**EXERCISE DIRECTIONS**
Report how many lines in the records below contain the word "moves". Give only the number.

··· ENTRIES SUPPLIED

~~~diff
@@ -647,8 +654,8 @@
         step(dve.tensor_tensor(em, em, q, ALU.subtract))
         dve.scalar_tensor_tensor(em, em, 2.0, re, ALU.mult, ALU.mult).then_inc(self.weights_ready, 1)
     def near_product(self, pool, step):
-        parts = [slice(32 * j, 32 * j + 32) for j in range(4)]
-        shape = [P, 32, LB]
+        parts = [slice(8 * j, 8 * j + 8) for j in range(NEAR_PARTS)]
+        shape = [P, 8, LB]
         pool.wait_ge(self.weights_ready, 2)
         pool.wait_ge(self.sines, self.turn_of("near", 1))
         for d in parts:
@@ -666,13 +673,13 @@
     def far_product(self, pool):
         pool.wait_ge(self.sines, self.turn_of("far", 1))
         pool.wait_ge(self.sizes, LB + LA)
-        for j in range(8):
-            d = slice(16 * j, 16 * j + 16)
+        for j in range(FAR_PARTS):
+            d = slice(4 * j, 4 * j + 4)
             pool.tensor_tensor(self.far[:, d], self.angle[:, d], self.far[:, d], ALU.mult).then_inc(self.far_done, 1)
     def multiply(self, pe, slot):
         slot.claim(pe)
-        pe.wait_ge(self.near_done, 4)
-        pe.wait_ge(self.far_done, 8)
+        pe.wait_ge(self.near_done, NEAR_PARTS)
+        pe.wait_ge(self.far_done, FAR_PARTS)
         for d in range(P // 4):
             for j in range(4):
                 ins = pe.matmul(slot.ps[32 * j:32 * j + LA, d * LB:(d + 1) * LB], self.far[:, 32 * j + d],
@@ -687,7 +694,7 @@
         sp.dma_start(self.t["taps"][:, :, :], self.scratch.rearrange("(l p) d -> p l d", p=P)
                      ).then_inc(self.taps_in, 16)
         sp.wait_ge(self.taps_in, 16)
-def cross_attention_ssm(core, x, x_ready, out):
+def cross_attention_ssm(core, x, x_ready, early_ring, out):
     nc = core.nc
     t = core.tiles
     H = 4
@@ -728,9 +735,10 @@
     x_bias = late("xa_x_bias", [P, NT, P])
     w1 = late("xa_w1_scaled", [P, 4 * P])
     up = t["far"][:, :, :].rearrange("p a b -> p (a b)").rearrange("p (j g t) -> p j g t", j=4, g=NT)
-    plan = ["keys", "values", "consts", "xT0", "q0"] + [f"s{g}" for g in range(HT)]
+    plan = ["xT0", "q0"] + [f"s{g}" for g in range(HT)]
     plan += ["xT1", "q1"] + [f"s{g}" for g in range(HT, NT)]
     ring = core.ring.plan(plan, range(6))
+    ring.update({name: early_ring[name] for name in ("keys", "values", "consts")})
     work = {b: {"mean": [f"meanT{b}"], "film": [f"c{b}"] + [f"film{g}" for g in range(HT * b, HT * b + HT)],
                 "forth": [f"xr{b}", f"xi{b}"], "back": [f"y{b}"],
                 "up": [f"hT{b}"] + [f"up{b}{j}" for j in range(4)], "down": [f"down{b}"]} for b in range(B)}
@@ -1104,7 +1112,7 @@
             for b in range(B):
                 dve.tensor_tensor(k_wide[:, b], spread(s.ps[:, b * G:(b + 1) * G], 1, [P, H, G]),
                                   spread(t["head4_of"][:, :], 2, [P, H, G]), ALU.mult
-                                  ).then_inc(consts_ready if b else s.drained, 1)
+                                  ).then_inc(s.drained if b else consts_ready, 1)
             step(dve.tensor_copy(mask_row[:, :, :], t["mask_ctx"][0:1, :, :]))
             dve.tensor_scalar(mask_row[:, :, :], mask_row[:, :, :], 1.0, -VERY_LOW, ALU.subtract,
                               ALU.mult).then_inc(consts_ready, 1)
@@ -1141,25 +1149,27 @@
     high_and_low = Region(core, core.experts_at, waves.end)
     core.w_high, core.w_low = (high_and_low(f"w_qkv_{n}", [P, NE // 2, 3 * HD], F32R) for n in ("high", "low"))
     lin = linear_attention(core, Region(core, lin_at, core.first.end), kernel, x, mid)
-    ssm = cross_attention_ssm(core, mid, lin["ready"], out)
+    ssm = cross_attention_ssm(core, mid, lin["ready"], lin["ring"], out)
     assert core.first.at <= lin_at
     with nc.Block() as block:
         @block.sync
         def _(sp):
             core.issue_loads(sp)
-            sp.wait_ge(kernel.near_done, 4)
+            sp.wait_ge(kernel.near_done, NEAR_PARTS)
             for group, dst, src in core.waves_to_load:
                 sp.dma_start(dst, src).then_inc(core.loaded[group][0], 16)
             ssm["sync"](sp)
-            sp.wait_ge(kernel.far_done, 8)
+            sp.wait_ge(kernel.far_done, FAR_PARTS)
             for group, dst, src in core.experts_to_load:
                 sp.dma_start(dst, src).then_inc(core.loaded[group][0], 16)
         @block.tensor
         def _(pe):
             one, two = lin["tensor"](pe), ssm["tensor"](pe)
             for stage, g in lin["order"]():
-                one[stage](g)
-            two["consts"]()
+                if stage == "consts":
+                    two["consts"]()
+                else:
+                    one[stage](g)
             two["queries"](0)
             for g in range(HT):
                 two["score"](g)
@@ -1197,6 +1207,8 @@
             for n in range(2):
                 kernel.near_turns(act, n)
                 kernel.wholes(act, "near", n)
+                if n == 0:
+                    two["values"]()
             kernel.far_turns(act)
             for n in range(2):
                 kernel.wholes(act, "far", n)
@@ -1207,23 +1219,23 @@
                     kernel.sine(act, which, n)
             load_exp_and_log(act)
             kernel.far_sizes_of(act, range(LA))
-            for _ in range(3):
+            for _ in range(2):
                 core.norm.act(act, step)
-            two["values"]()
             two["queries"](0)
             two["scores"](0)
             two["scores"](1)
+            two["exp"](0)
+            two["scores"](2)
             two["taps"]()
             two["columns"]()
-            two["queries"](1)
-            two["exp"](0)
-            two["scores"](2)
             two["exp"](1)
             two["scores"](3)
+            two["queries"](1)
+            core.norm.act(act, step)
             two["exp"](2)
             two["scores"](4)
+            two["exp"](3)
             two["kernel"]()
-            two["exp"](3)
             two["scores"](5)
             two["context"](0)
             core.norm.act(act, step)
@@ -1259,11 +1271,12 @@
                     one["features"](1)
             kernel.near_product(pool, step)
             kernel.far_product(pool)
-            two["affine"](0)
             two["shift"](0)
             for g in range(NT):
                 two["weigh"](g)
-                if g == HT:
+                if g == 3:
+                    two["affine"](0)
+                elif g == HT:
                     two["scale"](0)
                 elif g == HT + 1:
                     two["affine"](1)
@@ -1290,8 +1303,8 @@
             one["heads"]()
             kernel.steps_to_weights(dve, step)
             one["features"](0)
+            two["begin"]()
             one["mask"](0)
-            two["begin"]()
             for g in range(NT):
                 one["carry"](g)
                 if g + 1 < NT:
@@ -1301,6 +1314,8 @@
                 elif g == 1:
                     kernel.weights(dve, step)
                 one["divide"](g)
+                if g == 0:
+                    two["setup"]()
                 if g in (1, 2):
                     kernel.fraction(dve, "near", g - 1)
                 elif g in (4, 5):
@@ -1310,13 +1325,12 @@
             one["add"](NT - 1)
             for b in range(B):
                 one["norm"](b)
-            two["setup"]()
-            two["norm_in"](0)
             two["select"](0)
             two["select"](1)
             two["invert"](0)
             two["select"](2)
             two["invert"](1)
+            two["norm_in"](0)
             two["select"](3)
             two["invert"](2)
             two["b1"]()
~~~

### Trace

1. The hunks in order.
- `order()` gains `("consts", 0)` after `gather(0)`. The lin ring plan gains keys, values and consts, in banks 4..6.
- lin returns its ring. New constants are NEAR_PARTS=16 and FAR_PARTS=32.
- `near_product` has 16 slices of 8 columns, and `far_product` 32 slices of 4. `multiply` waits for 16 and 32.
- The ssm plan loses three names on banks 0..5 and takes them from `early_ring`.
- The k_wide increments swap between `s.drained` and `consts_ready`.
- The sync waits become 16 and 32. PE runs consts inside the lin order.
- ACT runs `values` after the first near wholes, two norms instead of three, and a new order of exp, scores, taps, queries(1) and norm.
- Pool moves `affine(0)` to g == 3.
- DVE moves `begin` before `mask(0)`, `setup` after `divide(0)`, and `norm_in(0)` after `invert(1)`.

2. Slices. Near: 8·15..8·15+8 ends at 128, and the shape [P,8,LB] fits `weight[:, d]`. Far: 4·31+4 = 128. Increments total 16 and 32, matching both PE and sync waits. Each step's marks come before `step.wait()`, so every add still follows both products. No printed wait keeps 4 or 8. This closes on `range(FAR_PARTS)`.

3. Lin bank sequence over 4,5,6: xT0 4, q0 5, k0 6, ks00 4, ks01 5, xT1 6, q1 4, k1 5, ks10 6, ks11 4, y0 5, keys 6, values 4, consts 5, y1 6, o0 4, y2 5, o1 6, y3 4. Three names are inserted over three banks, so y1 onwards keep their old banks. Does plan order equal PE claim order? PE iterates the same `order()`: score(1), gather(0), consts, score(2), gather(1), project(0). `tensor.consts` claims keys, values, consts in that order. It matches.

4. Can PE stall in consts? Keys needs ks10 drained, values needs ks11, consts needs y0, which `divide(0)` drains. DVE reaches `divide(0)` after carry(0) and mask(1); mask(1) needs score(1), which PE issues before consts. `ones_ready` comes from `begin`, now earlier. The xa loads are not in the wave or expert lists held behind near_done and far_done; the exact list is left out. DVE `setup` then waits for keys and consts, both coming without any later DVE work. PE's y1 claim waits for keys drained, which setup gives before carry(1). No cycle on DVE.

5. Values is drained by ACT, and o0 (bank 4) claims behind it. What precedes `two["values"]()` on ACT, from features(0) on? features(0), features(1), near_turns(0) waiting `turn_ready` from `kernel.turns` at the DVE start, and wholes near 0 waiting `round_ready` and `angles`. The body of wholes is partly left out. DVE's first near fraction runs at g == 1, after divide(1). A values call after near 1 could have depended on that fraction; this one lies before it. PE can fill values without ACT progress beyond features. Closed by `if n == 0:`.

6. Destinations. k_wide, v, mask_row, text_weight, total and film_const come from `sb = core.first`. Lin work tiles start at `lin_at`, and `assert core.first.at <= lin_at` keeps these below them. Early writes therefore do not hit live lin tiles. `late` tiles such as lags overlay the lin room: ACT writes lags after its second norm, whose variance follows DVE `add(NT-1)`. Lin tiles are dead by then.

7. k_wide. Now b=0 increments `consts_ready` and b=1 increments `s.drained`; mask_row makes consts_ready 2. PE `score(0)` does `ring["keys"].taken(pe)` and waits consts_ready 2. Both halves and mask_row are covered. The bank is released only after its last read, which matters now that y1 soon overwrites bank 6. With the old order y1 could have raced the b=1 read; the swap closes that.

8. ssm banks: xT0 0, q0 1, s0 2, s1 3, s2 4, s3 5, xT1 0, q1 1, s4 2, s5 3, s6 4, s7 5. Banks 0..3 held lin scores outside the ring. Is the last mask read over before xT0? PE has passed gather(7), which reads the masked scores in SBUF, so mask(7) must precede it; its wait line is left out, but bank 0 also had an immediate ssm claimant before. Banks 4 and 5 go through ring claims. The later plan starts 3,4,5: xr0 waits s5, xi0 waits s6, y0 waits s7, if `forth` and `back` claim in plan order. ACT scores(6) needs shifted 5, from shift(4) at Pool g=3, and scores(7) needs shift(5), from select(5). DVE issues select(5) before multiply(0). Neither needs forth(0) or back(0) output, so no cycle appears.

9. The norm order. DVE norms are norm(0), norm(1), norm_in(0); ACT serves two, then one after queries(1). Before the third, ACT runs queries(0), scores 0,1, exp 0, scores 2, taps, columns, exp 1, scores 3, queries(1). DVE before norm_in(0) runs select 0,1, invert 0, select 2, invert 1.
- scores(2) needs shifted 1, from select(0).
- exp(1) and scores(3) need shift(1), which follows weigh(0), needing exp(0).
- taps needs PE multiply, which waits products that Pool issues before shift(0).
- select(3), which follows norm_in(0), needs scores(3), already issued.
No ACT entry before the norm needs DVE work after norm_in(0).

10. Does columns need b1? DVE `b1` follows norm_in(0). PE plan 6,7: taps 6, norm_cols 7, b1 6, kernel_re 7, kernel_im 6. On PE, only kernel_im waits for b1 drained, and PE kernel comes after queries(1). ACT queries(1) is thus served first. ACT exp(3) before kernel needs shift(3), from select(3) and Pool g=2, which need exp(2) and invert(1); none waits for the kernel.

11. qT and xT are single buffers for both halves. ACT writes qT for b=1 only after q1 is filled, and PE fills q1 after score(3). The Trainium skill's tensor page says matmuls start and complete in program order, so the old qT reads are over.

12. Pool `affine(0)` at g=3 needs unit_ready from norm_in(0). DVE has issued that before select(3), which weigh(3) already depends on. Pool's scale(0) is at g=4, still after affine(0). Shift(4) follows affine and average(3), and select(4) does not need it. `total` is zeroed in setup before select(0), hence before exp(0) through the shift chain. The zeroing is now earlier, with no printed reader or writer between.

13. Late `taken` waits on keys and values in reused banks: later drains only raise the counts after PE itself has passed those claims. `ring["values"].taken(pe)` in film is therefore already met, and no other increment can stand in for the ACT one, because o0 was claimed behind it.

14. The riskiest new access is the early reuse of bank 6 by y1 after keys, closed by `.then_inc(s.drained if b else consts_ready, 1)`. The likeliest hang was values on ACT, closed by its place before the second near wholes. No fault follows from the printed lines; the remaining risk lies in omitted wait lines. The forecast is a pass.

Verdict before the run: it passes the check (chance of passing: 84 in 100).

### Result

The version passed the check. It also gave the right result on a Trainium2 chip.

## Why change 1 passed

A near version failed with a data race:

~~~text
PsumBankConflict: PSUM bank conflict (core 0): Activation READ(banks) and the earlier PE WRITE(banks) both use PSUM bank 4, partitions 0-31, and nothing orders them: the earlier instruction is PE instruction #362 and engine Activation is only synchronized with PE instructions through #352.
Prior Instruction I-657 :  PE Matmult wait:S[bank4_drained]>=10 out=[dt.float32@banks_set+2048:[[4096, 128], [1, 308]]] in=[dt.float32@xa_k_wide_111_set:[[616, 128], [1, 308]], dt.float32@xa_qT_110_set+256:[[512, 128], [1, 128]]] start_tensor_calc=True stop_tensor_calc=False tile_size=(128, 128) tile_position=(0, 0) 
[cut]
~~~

······

**ANSWER BOX**
2